Updated: 15 Jul 2019, 11:31 PM IST
Data from pharmaceutical market research company AIOCD Pharmasofttech AWACS Pvt. Ltd shows that growth in the country’s pharmaceutical market slowed to a seven-quarter low between April and June this year.
“1Q FY20 market growth stood at 7.9%, the slowest in the past seven quarters and one of the lowest in past five years," Jefferies India Pvt. Ltd said in a note, citing the AIOCD data. The deepening slowdown in the domestic drug market will intensify profitability challenges for pharmaceutical companies.
The slowdown intensified from May, when the market decelerated to a growth of 7% from an average of 10% in the preceding five months. In June, the market grew 6.6%. Bulk of the drugs saw moderation and are currently growing in single digits.
Delay in the onset of the monsoon and low incidence of infections are set to have weighed on the offtake of acute therapy products. Besides, low inventory stocking post the implementation of the goods and services tax (GST) was another reason for the slowdown in pharma sales. While there may be fair reasons for the fall, the drop in growth rates is, nevertheless, disconcerting.
Volumes dropped for the second consecutive month in June and grew just 0.7% in the June quarter. “A majority of the companies saw a year-on-year decline in volumes, as did 12 of the 20 therapies," Piyush Nahar, an analyst at Jefferies India, wrote in a note.
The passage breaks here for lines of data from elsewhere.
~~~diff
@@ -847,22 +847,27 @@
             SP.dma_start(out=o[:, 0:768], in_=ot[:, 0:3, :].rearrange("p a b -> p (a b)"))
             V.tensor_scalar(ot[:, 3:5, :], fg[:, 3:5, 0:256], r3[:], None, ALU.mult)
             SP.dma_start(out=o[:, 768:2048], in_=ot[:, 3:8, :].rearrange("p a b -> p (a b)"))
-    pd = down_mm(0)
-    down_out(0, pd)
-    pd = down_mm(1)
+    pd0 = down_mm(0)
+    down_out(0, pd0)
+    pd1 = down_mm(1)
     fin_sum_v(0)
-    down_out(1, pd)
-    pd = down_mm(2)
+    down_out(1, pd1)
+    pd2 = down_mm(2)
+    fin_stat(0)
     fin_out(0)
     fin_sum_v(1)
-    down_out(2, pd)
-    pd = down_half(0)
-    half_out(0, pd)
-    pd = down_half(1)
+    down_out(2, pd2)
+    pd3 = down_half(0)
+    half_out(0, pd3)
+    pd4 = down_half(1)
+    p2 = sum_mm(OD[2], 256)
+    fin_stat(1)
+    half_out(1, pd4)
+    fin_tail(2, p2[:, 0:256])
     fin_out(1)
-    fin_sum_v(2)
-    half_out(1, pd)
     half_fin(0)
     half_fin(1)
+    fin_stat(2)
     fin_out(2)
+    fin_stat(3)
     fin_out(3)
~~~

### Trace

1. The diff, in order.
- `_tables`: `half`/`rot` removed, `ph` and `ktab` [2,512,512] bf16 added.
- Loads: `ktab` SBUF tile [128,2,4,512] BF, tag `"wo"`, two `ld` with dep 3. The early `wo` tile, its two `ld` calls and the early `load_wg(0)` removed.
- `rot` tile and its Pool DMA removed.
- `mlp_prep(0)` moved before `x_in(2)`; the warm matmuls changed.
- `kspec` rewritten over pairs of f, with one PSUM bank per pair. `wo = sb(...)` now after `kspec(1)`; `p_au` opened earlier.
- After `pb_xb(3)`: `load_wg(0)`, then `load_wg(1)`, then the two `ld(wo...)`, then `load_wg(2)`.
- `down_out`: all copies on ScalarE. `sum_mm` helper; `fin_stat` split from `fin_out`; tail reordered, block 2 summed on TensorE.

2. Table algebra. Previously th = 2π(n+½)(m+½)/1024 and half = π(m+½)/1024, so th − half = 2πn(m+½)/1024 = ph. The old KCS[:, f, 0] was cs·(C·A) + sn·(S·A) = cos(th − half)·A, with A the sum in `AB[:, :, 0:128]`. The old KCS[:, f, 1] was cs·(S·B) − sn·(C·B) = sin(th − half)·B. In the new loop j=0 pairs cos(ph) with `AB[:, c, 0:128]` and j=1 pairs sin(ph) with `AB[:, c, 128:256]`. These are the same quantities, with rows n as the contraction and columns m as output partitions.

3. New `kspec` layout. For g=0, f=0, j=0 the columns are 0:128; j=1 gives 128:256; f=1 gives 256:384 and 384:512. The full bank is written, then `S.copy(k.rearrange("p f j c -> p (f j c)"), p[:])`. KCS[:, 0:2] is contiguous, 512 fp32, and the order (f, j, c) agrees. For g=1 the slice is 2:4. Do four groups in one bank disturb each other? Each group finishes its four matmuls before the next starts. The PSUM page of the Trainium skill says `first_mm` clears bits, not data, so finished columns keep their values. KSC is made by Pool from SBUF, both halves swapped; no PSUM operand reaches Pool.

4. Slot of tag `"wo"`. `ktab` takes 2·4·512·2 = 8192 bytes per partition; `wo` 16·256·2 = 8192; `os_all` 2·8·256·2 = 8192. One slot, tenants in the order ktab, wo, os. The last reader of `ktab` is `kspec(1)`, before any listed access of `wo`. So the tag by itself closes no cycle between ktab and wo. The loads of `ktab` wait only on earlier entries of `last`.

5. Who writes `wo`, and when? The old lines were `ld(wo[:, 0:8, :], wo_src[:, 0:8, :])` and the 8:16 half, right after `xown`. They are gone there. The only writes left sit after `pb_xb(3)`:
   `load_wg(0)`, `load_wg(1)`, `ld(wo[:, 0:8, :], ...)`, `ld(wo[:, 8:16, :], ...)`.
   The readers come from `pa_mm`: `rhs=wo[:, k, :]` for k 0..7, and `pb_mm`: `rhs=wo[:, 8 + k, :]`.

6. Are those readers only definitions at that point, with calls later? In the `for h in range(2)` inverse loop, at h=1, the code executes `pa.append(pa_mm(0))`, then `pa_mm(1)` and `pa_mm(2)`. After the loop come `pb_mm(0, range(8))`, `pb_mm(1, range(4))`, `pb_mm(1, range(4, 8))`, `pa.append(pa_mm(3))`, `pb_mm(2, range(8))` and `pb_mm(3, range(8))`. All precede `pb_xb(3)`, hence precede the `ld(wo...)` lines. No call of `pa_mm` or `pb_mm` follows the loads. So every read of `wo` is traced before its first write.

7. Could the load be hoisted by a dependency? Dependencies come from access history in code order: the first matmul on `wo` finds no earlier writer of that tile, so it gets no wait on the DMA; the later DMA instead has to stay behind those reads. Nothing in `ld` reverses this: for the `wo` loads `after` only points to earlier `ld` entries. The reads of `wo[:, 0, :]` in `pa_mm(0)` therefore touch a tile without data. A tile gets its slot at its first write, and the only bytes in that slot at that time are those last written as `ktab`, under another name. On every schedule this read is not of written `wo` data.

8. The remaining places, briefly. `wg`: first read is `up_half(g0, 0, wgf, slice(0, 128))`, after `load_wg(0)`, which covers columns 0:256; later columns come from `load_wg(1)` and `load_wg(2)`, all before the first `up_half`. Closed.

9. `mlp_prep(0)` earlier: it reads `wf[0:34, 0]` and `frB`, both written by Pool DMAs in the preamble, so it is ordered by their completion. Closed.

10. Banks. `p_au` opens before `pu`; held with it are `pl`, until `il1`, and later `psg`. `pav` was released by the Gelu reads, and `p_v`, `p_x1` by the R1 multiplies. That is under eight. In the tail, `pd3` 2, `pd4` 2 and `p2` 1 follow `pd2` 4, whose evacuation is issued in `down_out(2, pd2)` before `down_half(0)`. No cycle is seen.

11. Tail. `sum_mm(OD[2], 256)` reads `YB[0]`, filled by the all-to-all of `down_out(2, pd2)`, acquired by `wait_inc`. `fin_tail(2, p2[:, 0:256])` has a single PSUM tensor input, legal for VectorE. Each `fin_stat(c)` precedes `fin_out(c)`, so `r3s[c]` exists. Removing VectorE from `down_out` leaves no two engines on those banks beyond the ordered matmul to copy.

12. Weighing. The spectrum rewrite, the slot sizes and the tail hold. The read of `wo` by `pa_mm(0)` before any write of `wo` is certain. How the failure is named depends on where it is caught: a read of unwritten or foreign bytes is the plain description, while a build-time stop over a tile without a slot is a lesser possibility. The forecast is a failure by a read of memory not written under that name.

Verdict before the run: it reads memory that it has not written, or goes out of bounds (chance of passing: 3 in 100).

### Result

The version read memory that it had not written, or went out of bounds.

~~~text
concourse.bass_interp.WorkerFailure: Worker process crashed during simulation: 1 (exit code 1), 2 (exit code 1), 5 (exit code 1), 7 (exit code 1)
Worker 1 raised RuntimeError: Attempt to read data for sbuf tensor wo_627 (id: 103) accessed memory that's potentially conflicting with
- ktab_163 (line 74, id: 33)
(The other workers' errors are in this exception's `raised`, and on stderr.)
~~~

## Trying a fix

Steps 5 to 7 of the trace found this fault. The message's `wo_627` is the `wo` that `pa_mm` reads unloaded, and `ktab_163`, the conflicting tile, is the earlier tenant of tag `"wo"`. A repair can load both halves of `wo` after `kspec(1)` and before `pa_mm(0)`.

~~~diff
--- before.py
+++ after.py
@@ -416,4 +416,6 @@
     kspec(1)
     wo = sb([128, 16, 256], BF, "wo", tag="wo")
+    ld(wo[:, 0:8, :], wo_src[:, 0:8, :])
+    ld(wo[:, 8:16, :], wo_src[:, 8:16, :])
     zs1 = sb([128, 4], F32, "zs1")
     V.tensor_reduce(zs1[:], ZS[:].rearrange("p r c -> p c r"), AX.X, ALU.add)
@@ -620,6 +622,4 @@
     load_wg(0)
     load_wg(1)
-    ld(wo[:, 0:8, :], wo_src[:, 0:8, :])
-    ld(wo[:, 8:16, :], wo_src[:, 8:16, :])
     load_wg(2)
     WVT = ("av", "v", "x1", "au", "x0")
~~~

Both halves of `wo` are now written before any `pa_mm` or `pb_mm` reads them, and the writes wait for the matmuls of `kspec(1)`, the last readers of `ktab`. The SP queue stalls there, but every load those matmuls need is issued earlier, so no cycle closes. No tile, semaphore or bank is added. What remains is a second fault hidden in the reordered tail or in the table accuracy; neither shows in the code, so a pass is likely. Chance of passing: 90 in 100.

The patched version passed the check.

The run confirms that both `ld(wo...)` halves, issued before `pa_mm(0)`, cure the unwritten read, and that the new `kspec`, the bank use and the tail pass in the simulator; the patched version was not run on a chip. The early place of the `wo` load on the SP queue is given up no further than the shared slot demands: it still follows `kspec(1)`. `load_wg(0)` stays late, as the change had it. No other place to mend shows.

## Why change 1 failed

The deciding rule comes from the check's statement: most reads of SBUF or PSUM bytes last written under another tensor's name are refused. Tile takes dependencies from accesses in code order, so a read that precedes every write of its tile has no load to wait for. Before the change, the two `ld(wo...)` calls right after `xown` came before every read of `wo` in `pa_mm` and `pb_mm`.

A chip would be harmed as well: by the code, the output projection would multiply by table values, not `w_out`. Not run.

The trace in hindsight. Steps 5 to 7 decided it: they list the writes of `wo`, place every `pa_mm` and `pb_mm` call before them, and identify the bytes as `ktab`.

A sanguine view is that product offtake figures will normalize as the industry adjusts to GST and normalizes inventory levels. The impact of the delayed monsoon is also expected to be transient. But as things stand, a prolonged slowdown can upset the calculations of drug companies.
Though less profitable than the US, the steady growth in the domestic market has been a source of strength for Indian drug companies. The steady growth in the local market has provided earnings stability and cushioned domestic companies from the bruising pricing pressure in the US.
Also, note that to climb the value chain, Indian companies are trying to build limited competition or better-value drug portfolio in the US. This is driving up costs towards research and development investments as well as market development. A prolonged slowdown in India can intensify cost pressures, at least till the time these new investments begin to pay off.
“Q1 FY20 is likely to be a weak one for the US business, with waning sales from exclusivities, competition in key products and discontinuation of products e.g. Losartan. On the other hand, weakness in domestic business have persisted in Q1FY20 as well, even as April’19 was a strong month. We thus expect most companies to report between 5-10% growth in India. Weak India/US should reflect in margins and we expect overall revenue/EBITDA/PAT sequential growth of 3%/9%/29% respectively for companies under coverage," Emkay Global Financial Services Ltd said in a note. Ebitda stands for earnings before interest, tax, depreciation and amortization and PAT is profit after tax.